What the task asks:
The answer is to be an exact copy of the lines below running from the line with "- ACT pair loop: order" down to the line with "- sorted_moe: LOTS", both ends included, and nothing more.

─── Source material

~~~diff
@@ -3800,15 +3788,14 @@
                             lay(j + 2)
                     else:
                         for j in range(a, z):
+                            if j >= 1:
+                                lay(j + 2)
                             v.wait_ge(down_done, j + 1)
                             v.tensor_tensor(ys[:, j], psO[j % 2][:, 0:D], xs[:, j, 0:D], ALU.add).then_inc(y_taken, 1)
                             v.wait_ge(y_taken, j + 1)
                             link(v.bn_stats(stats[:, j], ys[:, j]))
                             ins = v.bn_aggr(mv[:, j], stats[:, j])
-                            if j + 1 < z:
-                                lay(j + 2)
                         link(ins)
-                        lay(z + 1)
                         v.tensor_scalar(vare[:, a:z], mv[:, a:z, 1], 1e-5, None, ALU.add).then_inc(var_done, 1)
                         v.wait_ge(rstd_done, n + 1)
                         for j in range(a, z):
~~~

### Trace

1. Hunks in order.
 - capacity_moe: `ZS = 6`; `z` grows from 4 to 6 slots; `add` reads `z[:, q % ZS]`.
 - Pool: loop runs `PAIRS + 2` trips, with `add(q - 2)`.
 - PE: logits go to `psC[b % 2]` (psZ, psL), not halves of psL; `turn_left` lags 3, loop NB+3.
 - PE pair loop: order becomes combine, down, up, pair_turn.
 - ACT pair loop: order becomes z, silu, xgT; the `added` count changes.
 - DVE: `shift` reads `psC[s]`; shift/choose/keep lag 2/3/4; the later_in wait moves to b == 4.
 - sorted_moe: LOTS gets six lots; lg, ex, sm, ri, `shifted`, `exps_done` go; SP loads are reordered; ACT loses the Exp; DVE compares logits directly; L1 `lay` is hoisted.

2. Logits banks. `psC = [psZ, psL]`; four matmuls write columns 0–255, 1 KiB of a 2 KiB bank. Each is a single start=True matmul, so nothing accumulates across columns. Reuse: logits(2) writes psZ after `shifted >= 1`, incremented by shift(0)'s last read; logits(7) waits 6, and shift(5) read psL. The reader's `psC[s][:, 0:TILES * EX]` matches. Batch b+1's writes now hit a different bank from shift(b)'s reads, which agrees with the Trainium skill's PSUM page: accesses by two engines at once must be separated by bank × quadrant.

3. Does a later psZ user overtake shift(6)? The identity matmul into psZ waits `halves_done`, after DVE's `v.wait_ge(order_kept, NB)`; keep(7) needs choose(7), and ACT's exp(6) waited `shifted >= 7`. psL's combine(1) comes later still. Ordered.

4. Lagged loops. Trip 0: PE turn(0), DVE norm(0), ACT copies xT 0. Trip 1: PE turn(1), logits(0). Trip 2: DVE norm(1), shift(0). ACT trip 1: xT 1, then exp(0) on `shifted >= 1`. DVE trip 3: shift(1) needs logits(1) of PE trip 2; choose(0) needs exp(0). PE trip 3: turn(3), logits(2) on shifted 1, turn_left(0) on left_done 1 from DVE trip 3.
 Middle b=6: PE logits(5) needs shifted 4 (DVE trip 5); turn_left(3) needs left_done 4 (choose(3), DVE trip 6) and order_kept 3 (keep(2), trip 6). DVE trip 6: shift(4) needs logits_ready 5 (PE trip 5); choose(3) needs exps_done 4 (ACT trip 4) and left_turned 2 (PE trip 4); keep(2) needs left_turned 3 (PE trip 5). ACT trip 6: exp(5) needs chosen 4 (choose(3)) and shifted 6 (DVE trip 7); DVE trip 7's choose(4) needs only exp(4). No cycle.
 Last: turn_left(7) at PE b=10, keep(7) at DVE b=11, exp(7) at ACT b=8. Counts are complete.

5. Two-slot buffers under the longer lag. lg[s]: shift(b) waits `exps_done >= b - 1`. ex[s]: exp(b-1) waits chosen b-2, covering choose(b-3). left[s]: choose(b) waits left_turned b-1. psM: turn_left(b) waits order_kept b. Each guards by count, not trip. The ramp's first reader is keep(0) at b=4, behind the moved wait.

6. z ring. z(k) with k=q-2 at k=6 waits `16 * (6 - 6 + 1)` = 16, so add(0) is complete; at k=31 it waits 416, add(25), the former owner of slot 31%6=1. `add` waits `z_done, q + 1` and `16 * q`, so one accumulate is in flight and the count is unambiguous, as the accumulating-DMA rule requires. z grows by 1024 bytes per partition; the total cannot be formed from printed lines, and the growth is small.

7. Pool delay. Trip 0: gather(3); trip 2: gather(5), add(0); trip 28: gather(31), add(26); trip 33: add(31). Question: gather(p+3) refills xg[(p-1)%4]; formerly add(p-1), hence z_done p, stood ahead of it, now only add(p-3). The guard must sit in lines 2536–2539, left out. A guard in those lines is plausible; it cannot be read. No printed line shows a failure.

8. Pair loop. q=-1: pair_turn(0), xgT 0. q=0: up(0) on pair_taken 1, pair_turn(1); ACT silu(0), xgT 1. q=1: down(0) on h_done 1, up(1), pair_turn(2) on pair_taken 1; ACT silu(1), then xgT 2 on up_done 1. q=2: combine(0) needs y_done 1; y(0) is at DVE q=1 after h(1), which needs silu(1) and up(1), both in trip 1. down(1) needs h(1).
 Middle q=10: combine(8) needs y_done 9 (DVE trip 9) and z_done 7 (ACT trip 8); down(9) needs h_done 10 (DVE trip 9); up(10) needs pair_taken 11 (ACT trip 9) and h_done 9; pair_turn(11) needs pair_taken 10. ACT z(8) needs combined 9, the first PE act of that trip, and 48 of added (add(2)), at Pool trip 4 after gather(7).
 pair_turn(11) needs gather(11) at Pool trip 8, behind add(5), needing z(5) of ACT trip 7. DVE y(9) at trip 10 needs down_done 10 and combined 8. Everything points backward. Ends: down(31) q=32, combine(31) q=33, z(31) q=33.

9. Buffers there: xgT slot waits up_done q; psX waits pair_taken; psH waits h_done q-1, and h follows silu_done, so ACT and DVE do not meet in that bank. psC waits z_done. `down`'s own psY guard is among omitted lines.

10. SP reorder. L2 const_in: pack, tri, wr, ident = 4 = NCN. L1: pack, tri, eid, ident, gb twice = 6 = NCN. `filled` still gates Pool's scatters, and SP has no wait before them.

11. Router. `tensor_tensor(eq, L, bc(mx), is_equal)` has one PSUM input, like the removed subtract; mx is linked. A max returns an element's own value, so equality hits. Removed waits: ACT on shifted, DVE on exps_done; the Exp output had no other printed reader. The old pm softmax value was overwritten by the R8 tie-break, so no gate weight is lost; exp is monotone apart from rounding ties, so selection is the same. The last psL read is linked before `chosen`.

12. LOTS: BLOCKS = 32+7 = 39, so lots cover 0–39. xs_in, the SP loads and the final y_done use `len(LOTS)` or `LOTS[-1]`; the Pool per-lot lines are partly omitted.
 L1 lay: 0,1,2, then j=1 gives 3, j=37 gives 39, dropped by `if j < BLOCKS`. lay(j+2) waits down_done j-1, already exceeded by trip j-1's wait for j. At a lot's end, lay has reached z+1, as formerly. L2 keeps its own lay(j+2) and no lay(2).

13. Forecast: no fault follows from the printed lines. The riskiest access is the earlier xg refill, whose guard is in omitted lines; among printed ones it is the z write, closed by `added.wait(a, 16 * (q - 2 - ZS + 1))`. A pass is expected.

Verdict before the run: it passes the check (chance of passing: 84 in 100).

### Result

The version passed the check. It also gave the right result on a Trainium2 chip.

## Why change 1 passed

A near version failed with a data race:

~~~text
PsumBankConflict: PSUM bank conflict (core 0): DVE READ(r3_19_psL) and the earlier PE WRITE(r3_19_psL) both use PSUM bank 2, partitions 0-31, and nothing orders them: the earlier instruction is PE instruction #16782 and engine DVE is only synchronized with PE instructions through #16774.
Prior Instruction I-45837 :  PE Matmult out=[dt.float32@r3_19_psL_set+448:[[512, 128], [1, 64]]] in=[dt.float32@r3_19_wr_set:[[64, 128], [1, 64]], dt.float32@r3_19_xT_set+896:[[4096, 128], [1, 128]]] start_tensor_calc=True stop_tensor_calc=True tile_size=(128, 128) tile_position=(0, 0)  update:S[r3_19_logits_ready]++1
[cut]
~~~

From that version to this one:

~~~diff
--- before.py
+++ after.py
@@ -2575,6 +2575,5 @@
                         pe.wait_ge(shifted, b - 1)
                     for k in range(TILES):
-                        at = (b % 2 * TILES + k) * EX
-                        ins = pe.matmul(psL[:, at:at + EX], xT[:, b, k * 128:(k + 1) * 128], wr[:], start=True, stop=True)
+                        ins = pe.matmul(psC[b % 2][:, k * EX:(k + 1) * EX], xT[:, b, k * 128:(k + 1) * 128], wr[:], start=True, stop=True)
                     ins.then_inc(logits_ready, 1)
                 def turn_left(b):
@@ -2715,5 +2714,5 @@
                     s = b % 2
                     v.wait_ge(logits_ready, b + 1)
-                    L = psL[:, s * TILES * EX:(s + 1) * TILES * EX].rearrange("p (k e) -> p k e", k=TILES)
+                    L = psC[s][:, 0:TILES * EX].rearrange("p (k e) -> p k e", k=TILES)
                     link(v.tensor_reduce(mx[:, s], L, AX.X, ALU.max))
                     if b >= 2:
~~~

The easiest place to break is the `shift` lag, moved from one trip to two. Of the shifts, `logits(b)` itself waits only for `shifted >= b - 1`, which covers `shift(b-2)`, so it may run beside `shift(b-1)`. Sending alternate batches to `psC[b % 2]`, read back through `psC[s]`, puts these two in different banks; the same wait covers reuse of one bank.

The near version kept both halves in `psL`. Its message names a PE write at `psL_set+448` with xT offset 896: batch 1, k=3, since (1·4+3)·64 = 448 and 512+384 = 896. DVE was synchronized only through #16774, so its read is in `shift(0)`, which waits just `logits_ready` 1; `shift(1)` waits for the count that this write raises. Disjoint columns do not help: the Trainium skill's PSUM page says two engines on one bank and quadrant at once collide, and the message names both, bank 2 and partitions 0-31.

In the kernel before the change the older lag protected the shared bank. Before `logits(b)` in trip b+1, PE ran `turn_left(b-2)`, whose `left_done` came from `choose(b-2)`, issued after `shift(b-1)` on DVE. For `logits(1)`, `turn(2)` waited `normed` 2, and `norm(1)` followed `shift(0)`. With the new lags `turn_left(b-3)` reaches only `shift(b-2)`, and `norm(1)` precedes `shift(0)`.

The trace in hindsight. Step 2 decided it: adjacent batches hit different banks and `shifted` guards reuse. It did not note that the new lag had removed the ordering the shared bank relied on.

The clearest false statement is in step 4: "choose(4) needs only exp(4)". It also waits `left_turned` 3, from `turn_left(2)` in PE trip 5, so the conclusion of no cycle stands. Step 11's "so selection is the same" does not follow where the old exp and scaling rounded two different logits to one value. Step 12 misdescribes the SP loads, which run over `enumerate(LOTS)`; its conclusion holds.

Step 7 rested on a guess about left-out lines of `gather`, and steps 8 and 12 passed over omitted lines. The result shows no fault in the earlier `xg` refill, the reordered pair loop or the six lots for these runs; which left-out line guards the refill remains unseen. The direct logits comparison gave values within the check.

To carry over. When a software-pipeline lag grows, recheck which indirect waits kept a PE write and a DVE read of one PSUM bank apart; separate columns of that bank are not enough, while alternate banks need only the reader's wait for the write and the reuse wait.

──────

Solution below:
 - ACT pair loop: order becomes z, silu, xgT; the `added` count changes.
 - DVE: `shift` reads `psC[s]`; shift/choose/keep lag 2/3/4; the later_in wait moves to b == 4.
 - sorted_moe: LOTS gets six lots; lg, ex, sm, ri, `shifted`, `exps_done` go; SP loads are reordered; ACT loses the Exp; DVE compares logits directly; L1 `lay` is hoisted.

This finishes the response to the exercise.